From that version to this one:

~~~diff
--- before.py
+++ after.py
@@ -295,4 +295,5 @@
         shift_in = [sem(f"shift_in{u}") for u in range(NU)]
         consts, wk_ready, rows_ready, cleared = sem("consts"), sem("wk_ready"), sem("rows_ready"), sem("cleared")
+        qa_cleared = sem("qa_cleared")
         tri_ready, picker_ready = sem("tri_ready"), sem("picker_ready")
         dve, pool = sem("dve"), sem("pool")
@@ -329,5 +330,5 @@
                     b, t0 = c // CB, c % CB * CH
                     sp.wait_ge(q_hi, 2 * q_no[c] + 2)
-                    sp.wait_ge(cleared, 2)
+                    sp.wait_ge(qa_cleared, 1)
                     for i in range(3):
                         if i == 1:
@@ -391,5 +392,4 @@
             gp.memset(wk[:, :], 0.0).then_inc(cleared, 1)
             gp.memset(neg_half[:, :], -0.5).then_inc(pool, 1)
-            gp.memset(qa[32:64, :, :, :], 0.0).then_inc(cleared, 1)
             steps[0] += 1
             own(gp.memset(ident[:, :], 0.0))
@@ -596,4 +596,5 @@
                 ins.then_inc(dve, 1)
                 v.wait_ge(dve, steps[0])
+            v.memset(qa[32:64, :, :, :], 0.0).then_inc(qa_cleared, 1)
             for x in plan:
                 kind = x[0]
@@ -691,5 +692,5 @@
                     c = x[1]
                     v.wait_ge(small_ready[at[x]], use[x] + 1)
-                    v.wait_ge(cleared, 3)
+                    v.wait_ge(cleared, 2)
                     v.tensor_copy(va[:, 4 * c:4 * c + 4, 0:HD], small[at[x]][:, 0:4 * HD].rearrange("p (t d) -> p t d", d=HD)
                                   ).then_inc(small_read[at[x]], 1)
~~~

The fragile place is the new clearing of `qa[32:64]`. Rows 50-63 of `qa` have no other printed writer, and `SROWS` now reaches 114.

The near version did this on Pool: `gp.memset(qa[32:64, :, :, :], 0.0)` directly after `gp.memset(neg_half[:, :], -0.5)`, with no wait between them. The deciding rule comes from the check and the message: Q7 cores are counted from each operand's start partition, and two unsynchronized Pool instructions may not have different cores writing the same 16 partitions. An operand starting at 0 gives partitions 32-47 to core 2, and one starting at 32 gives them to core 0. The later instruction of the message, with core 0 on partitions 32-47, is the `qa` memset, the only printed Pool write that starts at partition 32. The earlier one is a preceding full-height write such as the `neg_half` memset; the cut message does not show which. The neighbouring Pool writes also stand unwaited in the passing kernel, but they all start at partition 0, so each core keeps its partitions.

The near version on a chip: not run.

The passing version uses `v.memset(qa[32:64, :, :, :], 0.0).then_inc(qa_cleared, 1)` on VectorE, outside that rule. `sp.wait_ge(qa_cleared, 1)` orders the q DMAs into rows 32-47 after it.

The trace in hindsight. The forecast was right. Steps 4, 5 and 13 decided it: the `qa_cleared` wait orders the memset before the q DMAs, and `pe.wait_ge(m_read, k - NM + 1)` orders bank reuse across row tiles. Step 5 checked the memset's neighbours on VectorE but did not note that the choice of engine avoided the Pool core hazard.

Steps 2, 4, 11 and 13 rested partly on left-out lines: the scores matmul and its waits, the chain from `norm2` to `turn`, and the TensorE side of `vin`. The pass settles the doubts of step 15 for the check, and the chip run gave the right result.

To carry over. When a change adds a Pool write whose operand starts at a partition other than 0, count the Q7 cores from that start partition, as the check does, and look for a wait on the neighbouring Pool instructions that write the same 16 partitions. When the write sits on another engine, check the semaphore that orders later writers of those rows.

--

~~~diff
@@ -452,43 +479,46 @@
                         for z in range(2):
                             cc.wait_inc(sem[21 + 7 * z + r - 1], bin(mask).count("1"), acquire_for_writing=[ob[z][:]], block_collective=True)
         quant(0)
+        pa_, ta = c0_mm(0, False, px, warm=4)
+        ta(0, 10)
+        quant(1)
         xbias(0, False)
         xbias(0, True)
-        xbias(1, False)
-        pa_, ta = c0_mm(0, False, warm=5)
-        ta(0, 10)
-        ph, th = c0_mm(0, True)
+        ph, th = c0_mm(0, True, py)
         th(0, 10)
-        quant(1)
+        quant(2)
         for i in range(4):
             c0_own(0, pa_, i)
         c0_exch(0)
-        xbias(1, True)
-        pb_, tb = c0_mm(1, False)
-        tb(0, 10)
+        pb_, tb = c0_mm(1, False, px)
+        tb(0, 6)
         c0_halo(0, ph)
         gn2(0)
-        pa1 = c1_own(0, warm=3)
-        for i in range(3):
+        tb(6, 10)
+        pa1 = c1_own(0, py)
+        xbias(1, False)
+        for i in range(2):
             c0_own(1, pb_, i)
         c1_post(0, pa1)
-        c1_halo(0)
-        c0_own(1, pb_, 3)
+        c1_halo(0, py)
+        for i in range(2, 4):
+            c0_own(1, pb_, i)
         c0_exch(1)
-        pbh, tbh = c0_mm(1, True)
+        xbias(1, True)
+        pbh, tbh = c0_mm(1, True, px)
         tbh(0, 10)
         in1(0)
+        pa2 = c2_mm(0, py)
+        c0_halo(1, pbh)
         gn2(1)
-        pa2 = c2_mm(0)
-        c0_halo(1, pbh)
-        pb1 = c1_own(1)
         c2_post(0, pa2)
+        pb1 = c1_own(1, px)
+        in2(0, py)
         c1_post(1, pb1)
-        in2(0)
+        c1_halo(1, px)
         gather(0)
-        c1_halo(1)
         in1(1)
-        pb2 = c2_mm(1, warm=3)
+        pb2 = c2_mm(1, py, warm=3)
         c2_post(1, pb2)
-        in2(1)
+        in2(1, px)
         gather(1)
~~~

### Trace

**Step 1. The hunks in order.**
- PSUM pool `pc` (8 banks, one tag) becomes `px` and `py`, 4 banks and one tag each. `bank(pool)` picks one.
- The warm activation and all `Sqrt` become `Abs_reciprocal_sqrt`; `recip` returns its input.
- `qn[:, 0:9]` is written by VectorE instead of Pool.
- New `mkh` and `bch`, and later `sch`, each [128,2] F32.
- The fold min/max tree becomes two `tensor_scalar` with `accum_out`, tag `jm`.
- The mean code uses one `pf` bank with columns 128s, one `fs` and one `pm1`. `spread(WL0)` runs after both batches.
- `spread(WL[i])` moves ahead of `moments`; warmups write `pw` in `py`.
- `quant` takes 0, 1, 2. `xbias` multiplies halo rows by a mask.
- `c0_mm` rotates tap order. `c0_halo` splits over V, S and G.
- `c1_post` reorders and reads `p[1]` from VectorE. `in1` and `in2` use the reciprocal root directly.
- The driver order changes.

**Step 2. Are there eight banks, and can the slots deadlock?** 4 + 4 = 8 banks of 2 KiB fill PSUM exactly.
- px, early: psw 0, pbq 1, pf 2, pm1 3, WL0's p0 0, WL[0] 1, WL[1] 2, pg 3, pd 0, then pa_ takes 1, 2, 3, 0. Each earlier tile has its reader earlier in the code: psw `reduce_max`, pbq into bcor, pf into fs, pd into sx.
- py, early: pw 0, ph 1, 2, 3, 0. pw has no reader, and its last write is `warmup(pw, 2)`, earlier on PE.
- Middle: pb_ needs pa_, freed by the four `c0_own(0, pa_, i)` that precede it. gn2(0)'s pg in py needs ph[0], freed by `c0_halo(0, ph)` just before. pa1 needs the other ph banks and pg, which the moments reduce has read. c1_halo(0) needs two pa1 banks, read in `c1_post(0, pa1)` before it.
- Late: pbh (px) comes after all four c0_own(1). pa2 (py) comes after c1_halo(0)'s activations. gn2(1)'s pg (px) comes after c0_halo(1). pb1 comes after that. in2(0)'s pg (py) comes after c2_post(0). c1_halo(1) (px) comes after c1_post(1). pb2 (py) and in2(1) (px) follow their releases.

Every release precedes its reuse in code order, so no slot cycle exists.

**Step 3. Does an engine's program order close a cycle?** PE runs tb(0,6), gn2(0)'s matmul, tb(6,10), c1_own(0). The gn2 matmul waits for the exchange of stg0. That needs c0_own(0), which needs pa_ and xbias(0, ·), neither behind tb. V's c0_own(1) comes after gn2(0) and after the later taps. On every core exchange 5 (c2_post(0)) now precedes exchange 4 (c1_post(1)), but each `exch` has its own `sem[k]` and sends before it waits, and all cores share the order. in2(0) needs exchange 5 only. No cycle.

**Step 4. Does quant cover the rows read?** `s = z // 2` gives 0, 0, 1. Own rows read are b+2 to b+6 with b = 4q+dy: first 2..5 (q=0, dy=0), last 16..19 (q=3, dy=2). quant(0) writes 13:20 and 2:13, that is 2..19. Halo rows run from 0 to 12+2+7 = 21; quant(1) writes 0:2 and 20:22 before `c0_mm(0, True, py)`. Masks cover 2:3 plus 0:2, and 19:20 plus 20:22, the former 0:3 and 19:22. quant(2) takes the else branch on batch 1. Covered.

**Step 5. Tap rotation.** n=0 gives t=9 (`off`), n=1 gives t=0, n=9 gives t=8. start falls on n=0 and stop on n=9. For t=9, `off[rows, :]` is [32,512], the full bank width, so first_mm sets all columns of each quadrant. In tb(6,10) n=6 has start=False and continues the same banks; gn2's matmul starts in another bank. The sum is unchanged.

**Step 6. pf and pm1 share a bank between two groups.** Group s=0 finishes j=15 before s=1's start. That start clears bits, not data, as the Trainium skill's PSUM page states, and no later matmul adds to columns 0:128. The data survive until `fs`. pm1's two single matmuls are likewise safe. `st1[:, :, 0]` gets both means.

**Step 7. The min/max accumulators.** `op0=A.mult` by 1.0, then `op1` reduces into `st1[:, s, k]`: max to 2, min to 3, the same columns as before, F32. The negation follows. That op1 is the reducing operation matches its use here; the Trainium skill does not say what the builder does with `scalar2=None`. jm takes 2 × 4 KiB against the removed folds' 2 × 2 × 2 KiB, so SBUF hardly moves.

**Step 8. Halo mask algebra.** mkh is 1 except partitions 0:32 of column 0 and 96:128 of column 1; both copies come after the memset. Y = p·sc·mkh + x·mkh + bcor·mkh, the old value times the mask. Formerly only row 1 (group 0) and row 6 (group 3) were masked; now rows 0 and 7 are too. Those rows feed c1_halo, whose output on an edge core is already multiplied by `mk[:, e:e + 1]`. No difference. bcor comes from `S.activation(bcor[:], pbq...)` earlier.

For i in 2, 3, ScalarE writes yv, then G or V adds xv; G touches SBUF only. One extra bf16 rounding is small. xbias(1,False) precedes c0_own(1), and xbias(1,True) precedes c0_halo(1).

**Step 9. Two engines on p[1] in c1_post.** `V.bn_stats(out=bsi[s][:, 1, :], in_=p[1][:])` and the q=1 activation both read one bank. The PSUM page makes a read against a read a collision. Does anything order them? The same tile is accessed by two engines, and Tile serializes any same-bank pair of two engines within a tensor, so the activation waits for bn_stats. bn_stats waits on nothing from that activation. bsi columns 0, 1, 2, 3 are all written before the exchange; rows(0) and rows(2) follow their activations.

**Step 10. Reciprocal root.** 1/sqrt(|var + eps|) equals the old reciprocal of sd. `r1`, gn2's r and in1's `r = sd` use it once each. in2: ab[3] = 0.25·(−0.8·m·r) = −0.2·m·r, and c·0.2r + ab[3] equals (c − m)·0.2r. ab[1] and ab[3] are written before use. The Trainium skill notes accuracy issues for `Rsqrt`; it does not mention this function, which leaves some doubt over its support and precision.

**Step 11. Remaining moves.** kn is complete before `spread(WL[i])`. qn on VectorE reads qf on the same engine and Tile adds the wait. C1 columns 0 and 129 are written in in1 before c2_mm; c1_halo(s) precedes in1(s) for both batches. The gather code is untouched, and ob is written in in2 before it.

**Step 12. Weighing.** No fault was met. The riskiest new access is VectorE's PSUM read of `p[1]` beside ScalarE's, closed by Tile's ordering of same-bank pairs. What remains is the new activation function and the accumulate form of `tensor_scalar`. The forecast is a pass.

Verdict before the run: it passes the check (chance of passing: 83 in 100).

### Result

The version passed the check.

◆ **Task objective**:
Go through the records above, find every line with the word "becomes", and list those lines.

◆ **Expected answer**:
- PSUM pool `pc` (8 banks, one tag) becomes `px` and `py`, 4 banks and one tag each. `bank(pool)` picks one.
- The fold min/max tree becomes two `tensor_scalar` with `accum_out`, tag `jm`.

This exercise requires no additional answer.